-- To do --
Whenever the string "whole" appears in a line below, please copy the line out.

*** Opening Information ***

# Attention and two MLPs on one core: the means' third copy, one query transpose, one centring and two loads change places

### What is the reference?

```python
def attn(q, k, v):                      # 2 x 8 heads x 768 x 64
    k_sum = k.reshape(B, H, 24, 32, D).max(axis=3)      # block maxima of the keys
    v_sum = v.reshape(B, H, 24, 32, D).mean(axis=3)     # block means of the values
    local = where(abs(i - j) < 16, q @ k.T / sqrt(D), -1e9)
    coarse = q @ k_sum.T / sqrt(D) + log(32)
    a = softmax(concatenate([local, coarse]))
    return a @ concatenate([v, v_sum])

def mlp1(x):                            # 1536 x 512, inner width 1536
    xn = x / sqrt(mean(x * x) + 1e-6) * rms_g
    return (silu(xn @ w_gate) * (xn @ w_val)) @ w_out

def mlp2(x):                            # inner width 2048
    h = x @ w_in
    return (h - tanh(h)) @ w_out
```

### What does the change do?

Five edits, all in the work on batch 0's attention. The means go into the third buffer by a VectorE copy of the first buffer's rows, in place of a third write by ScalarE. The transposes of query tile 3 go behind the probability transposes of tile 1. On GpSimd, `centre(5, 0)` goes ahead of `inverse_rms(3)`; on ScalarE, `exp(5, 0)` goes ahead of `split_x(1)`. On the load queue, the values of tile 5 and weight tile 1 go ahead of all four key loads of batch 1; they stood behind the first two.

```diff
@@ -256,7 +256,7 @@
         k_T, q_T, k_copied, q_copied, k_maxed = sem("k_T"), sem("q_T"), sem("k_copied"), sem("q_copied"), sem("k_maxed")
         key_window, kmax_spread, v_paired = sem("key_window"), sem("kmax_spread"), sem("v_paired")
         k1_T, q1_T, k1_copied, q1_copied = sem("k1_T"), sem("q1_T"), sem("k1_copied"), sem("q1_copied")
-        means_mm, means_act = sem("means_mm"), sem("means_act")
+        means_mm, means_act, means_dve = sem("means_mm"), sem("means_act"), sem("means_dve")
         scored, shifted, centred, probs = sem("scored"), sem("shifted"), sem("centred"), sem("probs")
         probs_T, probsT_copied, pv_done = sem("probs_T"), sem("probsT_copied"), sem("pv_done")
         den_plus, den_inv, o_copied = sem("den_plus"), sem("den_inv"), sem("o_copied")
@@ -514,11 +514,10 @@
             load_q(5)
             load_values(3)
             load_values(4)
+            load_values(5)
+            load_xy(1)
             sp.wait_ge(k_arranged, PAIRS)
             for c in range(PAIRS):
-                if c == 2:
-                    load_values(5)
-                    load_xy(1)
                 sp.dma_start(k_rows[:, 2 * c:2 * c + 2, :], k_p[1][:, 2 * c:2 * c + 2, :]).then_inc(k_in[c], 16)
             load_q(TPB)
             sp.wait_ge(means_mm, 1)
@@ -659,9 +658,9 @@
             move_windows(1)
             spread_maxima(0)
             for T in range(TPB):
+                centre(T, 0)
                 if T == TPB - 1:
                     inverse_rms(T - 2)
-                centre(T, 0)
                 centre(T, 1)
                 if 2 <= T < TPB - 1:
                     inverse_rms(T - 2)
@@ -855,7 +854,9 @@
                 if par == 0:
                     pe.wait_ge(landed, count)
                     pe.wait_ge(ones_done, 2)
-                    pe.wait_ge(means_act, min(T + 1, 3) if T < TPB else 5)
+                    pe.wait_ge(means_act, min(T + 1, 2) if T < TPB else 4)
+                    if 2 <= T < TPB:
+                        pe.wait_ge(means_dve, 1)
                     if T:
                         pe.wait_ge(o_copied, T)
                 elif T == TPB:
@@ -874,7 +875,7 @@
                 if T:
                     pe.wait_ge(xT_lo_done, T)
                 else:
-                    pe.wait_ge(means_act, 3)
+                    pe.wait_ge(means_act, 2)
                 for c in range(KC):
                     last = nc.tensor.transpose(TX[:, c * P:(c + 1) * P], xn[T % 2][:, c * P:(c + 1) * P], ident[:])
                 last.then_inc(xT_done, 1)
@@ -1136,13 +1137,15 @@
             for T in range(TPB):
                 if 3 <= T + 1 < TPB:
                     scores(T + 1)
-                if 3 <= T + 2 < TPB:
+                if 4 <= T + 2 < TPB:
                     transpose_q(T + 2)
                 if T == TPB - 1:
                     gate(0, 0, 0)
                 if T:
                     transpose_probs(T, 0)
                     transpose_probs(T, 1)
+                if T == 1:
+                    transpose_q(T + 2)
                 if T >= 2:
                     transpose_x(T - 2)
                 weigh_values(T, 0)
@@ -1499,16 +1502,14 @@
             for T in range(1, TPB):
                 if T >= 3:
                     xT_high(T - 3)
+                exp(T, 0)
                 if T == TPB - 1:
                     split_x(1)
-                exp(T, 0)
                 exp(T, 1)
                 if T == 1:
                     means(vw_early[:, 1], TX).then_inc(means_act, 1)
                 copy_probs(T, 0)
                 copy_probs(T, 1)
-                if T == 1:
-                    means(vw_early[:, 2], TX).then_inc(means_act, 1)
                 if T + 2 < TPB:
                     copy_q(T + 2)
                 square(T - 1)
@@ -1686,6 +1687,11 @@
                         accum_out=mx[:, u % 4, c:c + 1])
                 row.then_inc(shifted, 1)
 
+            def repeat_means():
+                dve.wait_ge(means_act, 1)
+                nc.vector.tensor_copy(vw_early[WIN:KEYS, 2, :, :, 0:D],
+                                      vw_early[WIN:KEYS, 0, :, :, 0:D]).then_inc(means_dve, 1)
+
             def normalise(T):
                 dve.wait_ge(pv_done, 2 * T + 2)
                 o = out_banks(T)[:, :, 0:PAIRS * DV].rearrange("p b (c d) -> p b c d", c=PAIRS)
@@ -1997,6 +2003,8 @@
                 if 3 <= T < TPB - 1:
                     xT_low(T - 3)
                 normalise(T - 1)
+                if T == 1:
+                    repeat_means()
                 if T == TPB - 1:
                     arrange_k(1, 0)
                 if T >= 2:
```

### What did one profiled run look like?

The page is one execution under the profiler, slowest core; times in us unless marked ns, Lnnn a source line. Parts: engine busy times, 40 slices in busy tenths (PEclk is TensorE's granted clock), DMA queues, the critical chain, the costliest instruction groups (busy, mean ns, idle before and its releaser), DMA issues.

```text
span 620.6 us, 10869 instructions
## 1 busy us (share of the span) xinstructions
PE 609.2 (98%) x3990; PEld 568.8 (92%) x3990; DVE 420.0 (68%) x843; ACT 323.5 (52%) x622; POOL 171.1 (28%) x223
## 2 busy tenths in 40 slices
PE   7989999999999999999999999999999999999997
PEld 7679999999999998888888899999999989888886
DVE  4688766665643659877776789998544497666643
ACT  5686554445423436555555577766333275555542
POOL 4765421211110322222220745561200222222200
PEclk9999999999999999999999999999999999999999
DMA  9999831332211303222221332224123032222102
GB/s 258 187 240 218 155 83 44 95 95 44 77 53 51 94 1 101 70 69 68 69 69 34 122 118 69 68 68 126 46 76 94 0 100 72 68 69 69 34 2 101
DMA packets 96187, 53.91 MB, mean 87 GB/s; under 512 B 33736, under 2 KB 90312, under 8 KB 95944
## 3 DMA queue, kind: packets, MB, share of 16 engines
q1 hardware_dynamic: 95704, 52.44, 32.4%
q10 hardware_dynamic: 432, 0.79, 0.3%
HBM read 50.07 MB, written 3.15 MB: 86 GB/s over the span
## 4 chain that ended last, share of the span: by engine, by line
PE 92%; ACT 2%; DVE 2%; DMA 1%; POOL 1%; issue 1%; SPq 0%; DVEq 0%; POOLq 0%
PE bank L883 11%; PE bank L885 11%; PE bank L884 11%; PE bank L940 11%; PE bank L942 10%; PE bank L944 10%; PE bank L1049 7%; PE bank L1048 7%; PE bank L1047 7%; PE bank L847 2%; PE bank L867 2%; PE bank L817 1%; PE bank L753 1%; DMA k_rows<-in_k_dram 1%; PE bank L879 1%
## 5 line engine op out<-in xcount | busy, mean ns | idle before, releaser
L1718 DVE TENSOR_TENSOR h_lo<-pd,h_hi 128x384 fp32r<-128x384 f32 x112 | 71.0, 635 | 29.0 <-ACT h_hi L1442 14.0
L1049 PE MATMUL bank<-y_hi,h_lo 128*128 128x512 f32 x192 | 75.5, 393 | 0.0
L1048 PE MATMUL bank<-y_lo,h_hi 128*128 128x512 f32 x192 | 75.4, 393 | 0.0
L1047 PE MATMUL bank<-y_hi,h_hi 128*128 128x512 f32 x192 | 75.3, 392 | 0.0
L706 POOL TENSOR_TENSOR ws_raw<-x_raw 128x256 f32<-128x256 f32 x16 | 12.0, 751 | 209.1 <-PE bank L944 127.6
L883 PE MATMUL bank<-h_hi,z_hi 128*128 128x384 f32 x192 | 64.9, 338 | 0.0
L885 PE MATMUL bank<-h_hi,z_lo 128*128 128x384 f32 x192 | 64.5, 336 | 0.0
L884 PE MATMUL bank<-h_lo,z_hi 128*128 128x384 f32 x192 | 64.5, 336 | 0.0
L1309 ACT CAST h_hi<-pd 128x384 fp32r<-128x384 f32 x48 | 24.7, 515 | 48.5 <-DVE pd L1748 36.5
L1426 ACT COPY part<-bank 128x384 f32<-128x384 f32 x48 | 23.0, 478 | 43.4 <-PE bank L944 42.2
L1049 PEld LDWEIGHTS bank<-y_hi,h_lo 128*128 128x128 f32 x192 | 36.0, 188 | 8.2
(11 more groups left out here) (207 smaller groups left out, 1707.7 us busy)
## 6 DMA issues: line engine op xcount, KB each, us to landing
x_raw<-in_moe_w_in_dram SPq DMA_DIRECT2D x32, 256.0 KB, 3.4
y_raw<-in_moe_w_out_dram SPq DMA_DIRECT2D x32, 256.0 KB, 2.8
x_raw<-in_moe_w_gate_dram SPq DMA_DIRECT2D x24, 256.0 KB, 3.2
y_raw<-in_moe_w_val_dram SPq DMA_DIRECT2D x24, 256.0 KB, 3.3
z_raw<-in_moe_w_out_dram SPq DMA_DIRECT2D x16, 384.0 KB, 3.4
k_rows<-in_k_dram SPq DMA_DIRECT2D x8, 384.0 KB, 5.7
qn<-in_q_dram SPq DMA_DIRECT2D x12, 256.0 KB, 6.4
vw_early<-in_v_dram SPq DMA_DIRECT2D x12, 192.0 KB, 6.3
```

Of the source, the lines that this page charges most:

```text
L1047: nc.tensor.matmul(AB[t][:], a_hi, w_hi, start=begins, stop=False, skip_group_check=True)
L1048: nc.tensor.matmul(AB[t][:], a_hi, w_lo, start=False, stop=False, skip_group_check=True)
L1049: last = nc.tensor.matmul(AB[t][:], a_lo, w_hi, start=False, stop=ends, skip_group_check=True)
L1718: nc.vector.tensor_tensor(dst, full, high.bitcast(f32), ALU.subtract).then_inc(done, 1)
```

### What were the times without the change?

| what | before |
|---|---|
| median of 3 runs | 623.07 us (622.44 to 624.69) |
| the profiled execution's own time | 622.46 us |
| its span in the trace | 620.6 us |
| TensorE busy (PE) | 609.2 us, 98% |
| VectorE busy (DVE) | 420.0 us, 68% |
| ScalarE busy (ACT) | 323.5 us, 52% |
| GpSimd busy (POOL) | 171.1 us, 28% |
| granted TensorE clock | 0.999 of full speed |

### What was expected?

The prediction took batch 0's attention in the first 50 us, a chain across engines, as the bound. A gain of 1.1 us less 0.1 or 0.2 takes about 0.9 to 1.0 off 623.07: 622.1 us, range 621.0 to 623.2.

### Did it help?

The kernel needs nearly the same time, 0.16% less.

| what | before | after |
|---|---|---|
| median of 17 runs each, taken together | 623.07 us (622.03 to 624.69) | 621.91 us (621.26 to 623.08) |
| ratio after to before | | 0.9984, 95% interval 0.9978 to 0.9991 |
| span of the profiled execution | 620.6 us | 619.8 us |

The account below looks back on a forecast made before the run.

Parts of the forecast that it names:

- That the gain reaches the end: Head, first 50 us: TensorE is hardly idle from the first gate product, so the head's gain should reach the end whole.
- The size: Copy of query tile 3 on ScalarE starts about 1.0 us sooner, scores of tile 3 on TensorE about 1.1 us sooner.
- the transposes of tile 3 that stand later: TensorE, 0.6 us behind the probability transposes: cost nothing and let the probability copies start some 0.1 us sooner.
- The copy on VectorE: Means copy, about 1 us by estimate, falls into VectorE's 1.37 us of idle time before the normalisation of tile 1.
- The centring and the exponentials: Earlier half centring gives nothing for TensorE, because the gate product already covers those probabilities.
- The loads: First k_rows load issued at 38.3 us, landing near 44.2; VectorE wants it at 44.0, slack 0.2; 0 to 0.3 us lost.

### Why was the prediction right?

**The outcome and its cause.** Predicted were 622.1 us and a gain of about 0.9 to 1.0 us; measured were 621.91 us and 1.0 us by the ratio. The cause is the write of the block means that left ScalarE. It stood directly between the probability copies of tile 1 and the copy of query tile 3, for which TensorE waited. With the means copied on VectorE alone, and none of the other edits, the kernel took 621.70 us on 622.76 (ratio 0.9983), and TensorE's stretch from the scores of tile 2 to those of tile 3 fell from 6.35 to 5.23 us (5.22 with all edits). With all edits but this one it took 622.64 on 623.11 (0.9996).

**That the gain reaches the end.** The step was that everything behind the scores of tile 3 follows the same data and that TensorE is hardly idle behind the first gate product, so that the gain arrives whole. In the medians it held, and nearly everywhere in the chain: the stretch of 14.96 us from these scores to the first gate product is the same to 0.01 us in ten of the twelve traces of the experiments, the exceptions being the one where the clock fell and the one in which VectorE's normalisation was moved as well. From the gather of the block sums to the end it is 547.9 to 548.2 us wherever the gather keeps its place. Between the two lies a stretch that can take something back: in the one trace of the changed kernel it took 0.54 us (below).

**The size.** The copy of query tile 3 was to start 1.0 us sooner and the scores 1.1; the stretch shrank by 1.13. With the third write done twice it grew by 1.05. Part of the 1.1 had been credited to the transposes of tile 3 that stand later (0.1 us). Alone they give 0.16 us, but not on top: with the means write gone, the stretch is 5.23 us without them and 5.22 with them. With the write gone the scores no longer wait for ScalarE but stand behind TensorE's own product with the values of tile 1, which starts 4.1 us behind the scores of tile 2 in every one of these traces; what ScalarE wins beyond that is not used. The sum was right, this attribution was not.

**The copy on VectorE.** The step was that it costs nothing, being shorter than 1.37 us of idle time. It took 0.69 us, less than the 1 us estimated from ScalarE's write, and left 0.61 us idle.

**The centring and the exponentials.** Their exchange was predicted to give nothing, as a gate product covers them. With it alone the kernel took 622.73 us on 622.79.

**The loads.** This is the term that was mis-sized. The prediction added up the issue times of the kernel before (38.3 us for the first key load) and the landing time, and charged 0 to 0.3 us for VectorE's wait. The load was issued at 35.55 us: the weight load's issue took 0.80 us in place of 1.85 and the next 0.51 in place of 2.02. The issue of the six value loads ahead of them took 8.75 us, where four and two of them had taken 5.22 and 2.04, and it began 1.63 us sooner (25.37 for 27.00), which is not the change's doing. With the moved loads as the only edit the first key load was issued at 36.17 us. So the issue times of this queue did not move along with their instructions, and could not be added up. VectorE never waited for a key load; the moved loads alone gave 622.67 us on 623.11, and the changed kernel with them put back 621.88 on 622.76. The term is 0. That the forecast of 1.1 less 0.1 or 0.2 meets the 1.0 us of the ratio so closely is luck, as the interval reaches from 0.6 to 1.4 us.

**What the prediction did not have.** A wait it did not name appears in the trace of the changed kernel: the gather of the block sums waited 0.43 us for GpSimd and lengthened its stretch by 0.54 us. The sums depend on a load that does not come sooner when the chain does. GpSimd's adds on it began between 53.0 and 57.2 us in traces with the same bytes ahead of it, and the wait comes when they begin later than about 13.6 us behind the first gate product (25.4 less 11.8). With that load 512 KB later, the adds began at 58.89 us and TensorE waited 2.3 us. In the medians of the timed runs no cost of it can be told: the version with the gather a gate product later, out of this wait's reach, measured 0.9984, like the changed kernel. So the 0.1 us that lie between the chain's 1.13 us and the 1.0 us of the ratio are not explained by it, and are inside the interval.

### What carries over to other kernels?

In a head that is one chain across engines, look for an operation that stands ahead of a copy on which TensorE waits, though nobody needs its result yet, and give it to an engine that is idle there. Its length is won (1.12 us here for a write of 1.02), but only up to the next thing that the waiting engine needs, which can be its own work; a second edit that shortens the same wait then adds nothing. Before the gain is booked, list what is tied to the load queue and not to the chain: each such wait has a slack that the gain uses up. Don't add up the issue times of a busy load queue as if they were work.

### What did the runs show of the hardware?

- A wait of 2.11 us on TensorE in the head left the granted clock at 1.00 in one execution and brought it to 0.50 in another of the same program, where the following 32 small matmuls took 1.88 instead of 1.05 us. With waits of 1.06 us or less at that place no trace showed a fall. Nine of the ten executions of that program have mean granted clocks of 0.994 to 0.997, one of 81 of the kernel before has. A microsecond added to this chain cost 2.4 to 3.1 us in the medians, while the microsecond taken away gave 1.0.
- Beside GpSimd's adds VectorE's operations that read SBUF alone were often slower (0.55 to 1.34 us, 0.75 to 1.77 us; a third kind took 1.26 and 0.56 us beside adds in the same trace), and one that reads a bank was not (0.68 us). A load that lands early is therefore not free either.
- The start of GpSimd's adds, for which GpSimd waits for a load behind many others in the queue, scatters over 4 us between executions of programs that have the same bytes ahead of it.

*** Closing Information ***

-- Exercise answer --
- That the gain reaches the end: Head, first 50 us: TensorE is hardly idle from the first gate product, so the head's gain should reach the end whole.
**That the gain reaches the end.** The step was that everything behind the scores of tile 3 follows the same data and that TensorE is hardly idle behind the first gate product, so that the gain arrives whole. In the medians it held, and nearly everywhere in the chain: the stretch of 14.96 us from these scores to the first gate product is the same to 0.01 us in ten of the twelve traces of the experiments, the exceptions being the one where the clock fell and the one in which VectorE's normalisation was moved as well. From the gather of the block sums to the end it is 547.9 to 548.2 us wherever the gather keeps its place. Between the two lies a stretch that can take something back: in the one trace of the changed kernel it took 0.54 us (below).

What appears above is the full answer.